* **Task details**
From the first line of the data below through the line holding "2), (20000,), 0, 1250, jnp.int32)", write out each line exactly as it stands.

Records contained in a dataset
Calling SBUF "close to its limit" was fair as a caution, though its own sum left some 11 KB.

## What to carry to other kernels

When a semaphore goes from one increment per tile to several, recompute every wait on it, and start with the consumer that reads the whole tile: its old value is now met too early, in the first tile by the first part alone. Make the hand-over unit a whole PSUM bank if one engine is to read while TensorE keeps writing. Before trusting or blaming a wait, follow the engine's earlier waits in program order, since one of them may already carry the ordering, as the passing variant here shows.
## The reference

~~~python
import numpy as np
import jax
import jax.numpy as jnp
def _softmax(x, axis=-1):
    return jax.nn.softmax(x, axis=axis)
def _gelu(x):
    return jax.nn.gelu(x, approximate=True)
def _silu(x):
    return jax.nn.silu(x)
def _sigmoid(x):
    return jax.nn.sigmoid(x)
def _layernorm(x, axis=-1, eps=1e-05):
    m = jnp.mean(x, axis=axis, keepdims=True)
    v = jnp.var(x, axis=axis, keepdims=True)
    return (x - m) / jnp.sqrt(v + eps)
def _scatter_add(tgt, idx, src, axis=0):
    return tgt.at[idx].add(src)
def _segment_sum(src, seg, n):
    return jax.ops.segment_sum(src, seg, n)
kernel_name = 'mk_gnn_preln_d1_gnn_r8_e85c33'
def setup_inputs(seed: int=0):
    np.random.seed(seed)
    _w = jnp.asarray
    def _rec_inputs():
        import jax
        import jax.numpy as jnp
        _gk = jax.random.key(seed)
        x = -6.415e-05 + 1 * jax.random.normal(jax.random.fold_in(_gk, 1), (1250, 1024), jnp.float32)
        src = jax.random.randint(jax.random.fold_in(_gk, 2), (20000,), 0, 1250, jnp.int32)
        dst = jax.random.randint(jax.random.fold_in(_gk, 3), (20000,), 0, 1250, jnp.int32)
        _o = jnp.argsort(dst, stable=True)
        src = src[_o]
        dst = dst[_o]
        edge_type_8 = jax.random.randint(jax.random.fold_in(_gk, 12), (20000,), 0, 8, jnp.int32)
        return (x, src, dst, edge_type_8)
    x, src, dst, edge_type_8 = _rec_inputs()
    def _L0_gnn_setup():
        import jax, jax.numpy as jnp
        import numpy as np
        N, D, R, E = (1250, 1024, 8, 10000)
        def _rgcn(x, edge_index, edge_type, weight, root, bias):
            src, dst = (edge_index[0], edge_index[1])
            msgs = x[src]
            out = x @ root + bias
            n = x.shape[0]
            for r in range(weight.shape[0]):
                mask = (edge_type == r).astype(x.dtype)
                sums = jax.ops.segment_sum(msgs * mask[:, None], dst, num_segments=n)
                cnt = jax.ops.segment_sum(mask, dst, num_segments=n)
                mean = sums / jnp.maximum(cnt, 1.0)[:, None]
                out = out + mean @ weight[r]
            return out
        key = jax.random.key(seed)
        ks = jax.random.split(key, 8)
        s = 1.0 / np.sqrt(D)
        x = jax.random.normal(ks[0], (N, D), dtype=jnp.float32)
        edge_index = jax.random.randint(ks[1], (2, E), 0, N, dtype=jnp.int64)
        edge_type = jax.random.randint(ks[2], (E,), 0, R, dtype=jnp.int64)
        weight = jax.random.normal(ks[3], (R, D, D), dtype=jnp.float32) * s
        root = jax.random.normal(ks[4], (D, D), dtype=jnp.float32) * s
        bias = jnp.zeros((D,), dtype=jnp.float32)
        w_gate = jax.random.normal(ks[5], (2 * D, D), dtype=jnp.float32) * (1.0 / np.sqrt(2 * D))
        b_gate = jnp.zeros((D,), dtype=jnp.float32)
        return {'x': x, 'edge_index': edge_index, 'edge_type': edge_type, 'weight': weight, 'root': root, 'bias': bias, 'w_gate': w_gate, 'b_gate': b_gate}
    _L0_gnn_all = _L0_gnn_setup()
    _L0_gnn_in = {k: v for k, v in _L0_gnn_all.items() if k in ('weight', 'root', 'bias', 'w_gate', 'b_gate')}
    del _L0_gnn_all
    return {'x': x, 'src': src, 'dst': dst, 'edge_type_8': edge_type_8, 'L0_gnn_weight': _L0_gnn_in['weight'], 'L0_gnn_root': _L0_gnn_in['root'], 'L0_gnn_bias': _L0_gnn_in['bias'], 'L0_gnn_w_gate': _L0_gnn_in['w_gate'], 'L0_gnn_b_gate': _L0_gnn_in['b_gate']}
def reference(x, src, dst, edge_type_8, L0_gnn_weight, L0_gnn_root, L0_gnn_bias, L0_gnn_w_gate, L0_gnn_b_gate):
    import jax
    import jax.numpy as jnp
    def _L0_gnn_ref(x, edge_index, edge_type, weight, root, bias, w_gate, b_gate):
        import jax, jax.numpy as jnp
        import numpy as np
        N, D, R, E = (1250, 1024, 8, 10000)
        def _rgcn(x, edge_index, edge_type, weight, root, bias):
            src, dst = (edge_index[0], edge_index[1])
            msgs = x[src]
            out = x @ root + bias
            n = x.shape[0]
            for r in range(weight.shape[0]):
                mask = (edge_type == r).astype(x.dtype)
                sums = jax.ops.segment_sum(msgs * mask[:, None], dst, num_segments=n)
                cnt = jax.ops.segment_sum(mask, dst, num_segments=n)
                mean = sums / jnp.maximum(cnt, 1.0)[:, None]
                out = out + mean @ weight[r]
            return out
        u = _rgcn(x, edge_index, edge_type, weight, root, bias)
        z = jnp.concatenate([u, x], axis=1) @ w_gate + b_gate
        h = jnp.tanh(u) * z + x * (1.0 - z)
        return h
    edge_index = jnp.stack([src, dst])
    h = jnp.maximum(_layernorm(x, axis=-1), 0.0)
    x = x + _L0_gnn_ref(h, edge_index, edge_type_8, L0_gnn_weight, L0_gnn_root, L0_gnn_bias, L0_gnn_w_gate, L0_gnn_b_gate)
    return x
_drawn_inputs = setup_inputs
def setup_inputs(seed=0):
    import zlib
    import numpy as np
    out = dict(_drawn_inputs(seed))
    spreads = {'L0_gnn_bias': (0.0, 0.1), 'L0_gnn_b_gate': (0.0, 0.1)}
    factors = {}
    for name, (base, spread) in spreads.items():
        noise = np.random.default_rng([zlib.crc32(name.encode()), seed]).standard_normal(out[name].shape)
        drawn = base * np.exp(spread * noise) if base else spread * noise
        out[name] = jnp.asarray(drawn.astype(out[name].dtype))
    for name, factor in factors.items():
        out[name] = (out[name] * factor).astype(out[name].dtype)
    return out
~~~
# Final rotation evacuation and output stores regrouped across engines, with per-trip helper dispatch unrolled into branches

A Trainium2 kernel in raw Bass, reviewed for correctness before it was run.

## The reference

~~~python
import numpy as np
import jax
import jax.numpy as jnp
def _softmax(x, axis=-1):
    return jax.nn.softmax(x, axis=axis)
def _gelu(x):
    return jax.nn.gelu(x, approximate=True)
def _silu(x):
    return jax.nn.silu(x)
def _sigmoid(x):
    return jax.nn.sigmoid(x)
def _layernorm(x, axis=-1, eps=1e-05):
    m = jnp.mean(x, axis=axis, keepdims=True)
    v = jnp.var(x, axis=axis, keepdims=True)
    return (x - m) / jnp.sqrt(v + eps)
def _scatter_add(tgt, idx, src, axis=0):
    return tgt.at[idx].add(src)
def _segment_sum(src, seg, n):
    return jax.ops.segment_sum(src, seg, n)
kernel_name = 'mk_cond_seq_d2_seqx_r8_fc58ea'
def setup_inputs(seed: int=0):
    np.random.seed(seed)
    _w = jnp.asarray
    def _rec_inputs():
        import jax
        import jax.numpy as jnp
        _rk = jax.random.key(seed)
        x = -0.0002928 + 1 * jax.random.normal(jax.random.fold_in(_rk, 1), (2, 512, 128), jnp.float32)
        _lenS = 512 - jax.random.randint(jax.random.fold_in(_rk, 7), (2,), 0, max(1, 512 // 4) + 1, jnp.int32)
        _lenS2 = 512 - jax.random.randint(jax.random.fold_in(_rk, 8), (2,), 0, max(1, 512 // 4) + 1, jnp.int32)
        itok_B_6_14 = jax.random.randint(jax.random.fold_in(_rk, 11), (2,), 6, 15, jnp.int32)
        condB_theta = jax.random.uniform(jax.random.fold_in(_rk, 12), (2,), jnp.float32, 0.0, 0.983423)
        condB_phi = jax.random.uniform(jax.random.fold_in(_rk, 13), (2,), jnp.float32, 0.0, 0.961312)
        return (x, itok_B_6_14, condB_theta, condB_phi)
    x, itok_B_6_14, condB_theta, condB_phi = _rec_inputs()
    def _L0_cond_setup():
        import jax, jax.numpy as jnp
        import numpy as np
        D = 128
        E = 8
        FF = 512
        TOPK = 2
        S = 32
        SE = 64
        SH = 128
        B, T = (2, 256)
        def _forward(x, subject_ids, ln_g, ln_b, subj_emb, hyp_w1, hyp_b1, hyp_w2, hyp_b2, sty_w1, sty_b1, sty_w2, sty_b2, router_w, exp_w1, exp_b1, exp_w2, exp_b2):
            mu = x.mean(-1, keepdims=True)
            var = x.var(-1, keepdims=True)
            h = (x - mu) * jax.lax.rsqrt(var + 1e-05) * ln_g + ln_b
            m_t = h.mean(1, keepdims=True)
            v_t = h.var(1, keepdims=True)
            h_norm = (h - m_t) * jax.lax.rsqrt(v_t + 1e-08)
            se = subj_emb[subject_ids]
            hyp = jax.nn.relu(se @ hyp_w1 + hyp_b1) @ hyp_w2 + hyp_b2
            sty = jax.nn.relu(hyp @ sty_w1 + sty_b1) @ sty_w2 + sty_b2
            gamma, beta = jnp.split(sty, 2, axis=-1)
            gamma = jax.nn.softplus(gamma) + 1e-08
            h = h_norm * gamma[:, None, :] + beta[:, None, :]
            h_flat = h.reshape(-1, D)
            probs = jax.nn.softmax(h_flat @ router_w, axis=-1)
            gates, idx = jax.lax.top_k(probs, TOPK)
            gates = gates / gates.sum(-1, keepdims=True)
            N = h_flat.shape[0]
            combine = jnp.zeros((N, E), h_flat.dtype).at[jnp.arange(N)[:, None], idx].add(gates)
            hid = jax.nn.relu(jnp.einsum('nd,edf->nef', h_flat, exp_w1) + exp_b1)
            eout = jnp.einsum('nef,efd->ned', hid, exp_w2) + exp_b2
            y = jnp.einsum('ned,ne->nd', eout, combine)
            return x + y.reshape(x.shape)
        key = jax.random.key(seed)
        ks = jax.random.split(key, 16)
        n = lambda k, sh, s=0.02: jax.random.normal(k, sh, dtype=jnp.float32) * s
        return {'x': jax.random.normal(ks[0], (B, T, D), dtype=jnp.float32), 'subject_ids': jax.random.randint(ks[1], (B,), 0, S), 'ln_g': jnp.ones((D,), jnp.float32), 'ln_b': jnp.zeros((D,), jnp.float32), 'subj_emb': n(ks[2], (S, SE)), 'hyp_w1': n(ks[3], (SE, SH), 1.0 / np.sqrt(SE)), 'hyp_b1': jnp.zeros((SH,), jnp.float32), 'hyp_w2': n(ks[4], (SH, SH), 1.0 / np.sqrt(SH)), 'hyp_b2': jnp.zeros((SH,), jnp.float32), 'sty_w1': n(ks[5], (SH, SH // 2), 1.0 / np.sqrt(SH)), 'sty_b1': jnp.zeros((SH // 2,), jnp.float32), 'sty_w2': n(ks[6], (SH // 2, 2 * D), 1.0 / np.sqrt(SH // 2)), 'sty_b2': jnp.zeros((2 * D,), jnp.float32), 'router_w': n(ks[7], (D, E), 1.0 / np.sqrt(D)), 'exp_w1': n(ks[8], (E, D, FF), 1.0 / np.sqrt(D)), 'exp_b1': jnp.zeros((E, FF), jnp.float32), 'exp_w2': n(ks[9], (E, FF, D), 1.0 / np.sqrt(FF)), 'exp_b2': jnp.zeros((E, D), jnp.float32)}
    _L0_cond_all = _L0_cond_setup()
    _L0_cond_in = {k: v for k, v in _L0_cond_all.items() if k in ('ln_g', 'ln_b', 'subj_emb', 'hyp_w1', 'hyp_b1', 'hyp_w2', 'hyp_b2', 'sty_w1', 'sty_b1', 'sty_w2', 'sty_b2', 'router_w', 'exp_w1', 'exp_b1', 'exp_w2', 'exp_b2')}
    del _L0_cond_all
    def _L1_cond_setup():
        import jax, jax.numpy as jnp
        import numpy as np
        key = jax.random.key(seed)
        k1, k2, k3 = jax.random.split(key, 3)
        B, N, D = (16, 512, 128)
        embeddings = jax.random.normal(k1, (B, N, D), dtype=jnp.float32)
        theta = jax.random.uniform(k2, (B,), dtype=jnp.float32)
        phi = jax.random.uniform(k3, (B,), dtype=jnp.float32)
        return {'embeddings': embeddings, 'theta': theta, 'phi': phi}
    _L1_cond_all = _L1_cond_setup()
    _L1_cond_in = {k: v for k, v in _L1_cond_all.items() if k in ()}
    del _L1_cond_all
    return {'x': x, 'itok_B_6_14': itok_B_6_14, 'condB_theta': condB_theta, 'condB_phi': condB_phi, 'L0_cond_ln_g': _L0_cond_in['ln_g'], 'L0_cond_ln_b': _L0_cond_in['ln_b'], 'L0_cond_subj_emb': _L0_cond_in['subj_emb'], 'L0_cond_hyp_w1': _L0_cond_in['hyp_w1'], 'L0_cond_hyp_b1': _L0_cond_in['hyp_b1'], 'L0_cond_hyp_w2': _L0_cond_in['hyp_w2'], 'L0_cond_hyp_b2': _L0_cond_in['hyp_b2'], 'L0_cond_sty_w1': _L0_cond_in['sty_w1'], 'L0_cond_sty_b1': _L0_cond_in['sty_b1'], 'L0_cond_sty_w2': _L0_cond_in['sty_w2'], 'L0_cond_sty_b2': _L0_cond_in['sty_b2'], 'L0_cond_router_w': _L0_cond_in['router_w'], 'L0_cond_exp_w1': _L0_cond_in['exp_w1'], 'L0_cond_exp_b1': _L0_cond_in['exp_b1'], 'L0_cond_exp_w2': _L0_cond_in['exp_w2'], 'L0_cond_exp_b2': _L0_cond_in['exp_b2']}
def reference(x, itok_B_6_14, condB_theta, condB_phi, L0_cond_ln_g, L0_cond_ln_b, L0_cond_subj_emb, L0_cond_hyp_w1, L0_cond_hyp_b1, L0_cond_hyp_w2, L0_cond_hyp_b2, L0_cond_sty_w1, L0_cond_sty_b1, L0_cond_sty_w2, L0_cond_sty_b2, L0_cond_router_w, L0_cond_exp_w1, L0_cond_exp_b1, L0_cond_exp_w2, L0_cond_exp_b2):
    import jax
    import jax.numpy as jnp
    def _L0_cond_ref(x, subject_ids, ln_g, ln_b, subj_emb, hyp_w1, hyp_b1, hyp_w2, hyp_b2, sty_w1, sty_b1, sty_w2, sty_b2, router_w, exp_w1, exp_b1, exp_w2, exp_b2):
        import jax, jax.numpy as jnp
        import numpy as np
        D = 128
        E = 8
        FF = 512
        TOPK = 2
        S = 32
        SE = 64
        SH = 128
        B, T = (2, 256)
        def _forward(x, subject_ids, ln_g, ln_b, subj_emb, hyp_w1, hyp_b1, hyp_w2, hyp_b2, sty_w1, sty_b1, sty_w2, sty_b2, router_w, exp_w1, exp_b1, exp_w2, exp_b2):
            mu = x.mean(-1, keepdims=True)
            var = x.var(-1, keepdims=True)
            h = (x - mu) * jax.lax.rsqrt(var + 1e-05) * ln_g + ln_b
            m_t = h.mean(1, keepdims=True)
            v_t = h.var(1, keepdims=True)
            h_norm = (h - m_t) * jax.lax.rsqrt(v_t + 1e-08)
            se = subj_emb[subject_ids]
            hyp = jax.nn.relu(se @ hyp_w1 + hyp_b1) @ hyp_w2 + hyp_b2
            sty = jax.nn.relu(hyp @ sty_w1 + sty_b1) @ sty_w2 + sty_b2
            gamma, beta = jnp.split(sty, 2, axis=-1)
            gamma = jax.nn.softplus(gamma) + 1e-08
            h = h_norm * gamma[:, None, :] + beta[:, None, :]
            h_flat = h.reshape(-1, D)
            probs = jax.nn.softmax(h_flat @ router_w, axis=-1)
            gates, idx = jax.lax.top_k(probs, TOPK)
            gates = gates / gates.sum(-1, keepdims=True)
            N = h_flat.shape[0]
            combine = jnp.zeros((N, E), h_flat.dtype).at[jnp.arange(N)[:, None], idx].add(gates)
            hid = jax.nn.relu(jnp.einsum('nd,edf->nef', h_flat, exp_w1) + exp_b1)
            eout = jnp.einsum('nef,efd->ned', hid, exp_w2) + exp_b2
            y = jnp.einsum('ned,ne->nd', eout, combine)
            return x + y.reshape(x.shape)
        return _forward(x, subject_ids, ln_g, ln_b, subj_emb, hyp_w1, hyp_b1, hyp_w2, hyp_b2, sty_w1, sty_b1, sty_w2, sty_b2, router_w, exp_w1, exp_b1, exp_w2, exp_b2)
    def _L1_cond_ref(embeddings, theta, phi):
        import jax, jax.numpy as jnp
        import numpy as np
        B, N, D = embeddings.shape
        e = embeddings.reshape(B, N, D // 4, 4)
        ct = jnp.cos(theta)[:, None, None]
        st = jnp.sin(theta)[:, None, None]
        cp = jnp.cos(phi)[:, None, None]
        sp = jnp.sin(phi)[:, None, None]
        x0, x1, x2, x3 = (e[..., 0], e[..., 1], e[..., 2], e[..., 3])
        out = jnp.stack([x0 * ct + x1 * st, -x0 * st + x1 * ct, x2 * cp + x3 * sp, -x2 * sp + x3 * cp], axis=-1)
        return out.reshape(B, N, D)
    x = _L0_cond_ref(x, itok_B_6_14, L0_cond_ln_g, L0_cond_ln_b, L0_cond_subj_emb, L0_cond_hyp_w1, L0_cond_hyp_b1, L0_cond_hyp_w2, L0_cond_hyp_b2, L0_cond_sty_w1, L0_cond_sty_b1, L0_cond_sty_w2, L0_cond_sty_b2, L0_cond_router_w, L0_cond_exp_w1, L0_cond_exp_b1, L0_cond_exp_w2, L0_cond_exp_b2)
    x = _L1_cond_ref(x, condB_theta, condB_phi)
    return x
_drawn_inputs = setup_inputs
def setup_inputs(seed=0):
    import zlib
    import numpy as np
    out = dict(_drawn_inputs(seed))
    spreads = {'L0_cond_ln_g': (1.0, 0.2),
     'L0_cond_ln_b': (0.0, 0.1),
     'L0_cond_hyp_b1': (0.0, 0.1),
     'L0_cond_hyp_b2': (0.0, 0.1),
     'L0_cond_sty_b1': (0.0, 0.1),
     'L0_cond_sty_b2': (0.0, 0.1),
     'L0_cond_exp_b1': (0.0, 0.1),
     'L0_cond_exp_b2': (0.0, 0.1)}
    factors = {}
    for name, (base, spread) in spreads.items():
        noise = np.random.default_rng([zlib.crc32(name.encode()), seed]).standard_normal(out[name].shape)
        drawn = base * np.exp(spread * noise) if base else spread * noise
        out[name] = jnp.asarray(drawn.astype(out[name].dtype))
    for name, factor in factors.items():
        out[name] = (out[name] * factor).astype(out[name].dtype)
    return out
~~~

* **Task solution**
Calling SBUF "close to its limit" was fair as a caution, though its own sum left some 11 KB.

## What to carry to other kernels

When a semaphore goes from one increment per tile to several, recompute every wait on it, and start with the consumer that reads the whole tile: its old value is now met too early, in the first tile by the first part alone. Make the hand-over unit a whole PSUM bank if one engine is to read while TensorE keeps writing. Before trusting or blaming a wait, follow the engine's earlier waits in program order, since one of them may already carry the ordering, as the passing variant here shows.
## The reference

~~~python
import numpy as np
import jax
import jax.numpy as jnp
def _softmax(x, axis=-1):
    return jax.nn.softmax(x, axis=axis)
def _gelu(x):
    return jax.nn.gelu(x, approximate=True)
def _silu(x):
    return jax.nn.silu(x)
def _sigmoid(x):
    return jax.nn.sigmoid(x)
def _layernorm(x, axis=-1, eps=1e-05):
    m = jnp.mean(x, axis=axis, keepdims=True)
    v = jnp.var(x, axis=axis, keepdims=True)
    return (x - m) / jnp.sqrt(v + eps)
def _scatter_add(tgt, idx, src, axis=0):
    return tgt.at[idx].add(src)
def _segment_sum(src, seg, n):
    return jax.ops.segment_sum(src, seg, n)
kernel_name = 'mk_gnn_preln_d1_gnn_r8_e85c33'
def setup_inputs(seed: int=0):
    np.random.seed(seed)
    _w = jnp.asarray
    def _rec_inputs():
        import jax
        import jax.numpy as jnp
        _gk = jax.random.key(seed)
        x = -6.415e-05 + 1 * jax.random.normal(jax.random.fold_in(_gk, 1), (1250, 1024), jnp.float32)
        src = jax.random.randint(jax.random.fold_in(_gk, 2), (20000,), 0, 1250, jnp.int32)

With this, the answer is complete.